Prof Matthew Frank menjelaskan, agar laporan lingkungan menarik untuk dibaca khalayak, maka jurnalis harus mengawali tulisannya dengan cara turun langsung ke lapangan, bukan menunggu di belakang meja.

Selain itu laporan dikemas dengan mengedepankan pengalaman agar menyentuh sisi insani. "Media massa harus berperan dalam menjaga lingkungan.Saya mengajak jurnalis di Indonesia terus menggerakkan jurnalisme lingkungan agar masyarakat dapat pemahaman tentang lingkungan dan berpartisipasi dalam mengambil keputusan," kata akademisi yang juga jurnalis ini.

Frank mengapresiasi atas kerja keras jurnalis di Indonesia yang terus melaporkan isu lingkungan dengan berbagai kendala. Dia menyadari jurnalis lingkungan menghadapi kendala dalam melaporkan gagasan yang independen karena media lebih mengutamakan sisi komersial.

Frank yang menjadi pembicara utama dalam acara yang dimoderatori Rahmanita Ginting menegaskan, perlu kehadiran banyak media independen seperti di Amerika untuk mengatasi masalah lingkungan. Di Amerika, kata Frank, masalah serupa juga dialami sejumlah media lokal. Namun banyaknya media independen di AS dan juga tingginya tingkat kepedulian warga setempat terhadap isu-isu lingkungan membuat isu-isu lingkungan sulit dikendalikan pemilik modal.

Frank mengatakan jurnalis punya kewajiban untuk membuat tulisan yang bisa menggugah sekaligus meningkatkan kepedulian pembaca terhadap isu-isu lingkungan.
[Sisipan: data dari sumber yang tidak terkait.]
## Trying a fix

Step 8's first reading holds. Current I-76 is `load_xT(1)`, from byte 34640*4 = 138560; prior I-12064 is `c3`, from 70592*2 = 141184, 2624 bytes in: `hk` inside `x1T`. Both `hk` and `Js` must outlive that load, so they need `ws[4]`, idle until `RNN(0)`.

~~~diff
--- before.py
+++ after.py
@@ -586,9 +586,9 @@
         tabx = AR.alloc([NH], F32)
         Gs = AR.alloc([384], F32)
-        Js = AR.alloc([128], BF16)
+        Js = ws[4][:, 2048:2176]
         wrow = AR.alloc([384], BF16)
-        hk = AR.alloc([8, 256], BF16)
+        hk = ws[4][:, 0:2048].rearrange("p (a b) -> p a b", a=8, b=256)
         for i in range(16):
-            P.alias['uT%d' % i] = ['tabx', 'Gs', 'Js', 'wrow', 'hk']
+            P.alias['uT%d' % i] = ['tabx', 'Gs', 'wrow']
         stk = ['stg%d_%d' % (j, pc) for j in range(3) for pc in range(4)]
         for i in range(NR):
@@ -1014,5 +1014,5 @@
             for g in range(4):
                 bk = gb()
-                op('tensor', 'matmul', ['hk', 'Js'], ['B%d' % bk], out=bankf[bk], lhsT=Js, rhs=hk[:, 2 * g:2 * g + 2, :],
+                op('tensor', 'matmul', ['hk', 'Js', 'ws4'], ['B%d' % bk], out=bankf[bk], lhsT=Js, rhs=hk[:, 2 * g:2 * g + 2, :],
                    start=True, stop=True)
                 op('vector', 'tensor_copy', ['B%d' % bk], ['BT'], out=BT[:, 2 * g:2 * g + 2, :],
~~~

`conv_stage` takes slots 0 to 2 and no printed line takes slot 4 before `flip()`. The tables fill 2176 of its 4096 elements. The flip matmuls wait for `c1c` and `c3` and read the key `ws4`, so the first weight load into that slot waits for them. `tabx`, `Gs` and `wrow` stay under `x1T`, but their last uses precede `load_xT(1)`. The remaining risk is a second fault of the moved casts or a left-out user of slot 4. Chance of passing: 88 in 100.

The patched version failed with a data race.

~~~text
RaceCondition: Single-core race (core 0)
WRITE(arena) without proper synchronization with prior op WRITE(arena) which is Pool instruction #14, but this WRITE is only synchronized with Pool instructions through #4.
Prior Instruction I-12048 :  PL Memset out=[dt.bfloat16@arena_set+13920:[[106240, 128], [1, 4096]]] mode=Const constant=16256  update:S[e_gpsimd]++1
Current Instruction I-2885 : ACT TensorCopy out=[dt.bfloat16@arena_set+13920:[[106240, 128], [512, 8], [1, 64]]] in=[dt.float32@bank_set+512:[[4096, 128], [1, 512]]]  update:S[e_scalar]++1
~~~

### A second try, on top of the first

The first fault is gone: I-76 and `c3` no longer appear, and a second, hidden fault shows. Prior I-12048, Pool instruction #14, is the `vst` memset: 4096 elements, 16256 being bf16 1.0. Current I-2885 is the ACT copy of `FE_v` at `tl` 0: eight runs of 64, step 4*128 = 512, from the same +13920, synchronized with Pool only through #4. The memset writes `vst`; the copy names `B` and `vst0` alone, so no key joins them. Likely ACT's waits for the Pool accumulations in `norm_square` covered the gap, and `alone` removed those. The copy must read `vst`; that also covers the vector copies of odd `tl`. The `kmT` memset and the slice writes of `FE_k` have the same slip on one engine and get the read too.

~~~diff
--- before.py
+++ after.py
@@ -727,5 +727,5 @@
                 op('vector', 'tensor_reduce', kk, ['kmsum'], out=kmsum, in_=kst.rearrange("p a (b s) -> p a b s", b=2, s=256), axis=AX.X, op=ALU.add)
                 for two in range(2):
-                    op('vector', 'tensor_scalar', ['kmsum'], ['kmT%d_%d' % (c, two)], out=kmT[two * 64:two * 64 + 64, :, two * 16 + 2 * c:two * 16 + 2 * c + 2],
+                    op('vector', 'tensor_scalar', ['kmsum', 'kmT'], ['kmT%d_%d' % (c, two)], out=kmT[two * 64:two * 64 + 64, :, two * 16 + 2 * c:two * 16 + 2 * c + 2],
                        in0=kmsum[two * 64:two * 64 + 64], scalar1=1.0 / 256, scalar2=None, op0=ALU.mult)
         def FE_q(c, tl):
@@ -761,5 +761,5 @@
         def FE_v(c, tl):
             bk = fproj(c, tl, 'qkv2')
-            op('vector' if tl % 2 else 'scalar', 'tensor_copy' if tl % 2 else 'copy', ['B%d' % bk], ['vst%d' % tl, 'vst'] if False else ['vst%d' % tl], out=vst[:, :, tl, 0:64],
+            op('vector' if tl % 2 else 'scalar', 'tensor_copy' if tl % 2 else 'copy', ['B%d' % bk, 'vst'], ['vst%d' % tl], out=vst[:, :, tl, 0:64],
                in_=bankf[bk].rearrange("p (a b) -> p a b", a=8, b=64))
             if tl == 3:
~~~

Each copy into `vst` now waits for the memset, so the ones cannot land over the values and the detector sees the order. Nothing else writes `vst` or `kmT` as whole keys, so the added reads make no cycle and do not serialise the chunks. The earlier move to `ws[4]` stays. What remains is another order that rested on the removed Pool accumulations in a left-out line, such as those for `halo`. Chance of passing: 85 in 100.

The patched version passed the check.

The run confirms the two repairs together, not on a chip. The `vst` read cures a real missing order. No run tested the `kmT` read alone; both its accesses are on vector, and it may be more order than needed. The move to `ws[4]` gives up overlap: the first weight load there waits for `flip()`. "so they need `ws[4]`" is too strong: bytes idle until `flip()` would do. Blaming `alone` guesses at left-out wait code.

Dalam hal ini, untuk membuat tulisan menarik soal lingkungan, Frank menyarankan jurnalis untuk mengambil sudut pandang humanis.

Bagi Frank, kisah tentang orang akan menghasilkan resonansi yang kuat terhadap audiensnya. Misalnya, soal polusi laut, jurnalis bisa membuat kisah soal nelayan yang terkena imbas masalah tersebut. Frank menyarankan jurnalis untuk mengkaitkan tulisan soal lingkungan dengan topik kesehatan, perumahan, transportasi, gaya hidup, makanan serta teknologi. Topik-topik itu memiliki sebab akibat dari masalah lingkungan.
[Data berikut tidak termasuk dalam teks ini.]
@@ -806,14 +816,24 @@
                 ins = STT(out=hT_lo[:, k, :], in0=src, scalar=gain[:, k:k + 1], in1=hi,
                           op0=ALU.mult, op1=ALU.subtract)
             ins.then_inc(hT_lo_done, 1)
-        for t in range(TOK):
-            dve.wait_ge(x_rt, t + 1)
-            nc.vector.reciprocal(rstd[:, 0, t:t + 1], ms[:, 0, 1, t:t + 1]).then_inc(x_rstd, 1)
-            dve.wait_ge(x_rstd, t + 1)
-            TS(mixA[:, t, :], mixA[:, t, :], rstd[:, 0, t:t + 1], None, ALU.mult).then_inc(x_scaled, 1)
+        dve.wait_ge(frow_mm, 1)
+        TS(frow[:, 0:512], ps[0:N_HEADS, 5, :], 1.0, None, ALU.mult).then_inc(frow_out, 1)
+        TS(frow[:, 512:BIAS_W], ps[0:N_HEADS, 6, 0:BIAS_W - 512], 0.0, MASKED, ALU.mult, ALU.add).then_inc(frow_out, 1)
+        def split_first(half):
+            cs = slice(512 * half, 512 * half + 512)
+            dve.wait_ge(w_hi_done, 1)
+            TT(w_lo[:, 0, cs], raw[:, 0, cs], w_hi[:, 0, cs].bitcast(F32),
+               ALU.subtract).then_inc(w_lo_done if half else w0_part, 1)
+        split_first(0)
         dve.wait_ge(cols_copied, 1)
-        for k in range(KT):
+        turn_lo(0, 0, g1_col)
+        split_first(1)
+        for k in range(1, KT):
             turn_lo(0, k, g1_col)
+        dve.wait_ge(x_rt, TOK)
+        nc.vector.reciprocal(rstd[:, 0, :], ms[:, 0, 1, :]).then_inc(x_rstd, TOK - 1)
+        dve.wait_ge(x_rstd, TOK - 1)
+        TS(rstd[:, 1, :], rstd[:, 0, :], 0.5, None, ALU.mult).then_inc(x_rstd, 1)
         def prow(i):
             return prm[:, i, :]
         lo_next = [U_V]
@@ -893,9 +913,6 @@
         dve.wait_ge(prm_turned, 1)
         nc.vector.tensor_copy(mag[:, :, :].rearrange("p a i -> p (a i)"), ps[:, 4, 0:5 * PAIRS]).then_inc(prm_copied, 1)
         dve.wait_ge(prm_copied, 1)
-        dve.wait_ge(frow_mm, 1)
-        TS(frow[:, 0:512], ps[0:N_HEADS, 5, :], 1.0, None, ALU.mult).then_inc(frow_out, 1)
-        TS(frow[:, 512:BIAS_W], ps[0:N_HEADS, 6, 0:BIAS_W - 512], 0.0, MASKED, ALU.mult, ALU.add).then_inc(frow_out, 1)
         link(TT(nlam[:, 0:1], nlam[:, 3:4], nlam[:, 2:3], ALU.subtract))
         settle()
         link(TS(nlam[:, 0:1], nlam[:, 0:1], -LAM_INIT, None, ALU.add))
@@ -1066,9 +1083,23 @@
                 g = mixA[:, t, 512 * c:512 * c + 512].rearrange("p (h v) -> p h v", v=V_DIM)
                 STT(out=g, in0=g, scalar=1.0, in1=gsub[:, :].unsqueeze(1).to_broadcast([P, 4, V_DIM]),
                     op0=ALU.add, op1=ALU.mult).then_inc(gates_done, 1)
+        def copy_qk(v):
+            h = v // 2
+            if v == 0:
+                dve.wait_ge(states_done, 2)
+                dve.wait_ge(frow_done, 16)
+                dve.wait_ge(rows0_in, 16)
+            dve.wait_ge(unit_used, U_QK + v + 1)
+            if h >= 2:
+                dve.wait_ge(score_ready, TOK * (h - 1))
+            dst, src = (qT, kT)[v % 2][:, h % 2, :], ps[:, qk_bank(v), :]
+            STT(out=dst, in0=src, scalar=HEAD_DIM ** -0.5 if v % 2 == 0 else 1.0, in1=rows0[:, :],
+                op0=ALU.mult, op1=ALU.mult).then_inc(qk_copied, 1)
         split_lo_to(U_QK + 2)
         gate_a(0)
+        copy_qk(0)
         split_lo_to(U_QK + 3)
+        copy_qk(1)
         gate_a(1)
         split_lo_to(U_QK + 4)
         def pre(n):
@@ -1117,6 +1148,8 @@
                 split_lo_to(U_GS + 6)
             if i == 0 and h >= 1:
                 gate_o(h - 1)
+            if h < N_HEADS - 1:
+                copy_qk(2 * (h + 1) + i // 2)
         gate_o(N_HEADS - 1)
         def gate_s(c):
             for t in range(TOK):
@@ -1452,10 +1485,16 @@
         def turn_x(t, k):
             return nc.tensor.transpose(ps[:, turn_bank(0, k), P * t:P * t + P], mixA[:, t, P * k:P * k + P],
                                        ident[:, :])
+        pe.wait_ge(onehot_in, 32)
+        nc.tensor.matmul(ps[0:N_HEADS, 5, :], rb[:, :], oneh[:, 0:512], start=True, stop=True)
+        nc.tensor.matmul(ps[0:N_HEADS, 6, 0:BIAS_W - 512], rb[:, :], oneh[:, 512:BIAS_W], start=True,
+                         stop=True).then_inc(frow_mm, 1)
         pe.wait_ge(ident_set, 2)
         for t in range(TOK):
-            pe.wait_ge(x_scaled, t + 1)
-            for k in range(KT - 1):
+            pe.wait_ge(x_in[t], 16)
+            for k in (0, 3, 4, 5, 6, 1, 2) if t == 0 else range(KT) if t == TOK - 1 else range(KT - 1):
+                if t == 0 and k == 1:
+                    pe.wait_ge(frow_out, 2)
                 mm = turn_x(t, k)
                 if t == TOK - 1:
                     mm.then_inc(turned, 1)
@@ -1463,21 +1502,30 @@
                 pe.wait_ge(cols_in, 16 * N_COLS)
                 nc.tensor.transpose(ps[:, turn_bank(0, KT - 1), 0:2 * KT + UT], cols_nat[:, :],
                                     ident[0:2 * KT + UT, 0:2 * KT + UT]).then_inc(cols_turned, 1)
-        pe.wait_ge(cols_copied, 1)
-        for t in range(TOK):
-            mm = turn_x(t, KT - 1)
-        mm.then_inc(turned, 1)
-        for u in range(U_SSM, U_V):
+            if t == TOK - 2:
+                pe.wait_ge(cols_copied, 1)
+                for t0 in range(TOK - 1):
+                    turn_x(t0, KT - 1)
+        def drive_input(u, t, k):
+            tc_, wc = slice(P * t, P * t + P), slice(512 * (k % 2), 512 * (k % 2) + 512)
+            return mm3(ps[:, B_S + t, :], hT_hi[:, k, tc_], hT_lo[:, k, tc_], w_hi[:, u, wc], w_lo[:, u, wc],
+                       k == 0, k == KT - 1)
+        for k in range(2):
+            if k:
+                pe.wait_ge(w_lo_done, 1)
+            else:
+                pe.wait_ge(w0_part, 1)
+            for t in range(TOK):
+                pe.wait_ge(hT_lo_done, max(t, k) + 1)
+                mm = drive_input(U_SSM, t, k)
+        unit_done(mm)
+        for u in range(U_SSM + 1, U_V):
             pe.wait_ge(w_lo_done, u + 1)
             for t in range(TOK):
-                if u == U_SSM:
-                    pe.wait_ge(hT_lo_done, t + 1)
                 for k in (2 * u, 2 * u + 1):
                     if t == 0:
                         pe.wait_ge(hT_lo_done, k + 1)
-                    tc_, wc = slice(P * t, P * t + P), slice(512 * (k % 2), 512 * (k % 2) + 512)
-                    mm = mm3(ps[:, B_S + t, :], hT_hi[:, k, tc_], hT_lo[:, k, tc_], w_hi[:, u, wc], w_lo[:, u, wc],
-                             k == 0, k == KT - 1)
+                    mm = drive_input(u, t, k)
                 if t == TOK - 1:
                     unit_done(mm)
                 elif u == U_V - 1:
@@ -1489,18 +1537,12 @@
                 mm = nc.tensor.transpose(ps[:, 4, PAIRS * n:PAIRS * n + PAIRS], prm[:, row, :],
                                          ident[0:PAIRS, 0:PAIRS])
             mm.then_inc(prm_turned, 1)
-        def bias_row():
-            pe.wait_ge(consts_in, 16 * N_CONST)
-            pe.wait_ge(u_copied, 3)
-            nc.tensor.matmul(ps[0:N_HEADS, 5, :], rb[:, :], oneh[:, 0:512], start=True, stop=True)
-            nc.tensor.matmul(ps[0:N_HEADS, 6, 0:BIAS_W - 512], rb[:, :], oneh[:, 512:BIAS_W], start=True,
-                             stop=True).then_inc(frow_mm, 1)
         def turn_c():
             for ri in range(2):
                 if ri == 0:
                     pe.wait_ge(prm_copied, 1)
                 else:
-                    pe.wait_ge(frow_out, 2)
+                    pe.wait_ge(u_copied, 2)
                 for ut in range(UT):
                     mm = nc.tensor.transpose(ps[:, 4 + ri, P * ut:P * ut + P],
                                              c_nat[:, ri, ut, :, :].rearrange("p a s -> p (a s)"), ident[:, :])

“Dengan demikian definisi jurnalisme lingkungan itu, sangat luas. Jurnalis dapat mengeksplorasi beragam topik untuk meningkatkan kesadaran warga pada lingkungan hidup,” urainya.

Wakil Rektor III Dr Rudianto MSi dalam pengantar diskusi mengatakan, masalah lingkungan masih isu kelas dua dibandingkan dengan isu politik. Namun dalam hal ini jurnalis tidak bisa disalahkan karena media mengambil peran yang sama. “Media bekerja tidak berdiri sendiri dalam mengelola informasi termasuk masalah-masalah lingkungan. Didalamnya ada faktor jurnalis, ideologi dan pemilik modal sampai faktor eksternal media,” kata Rudianto.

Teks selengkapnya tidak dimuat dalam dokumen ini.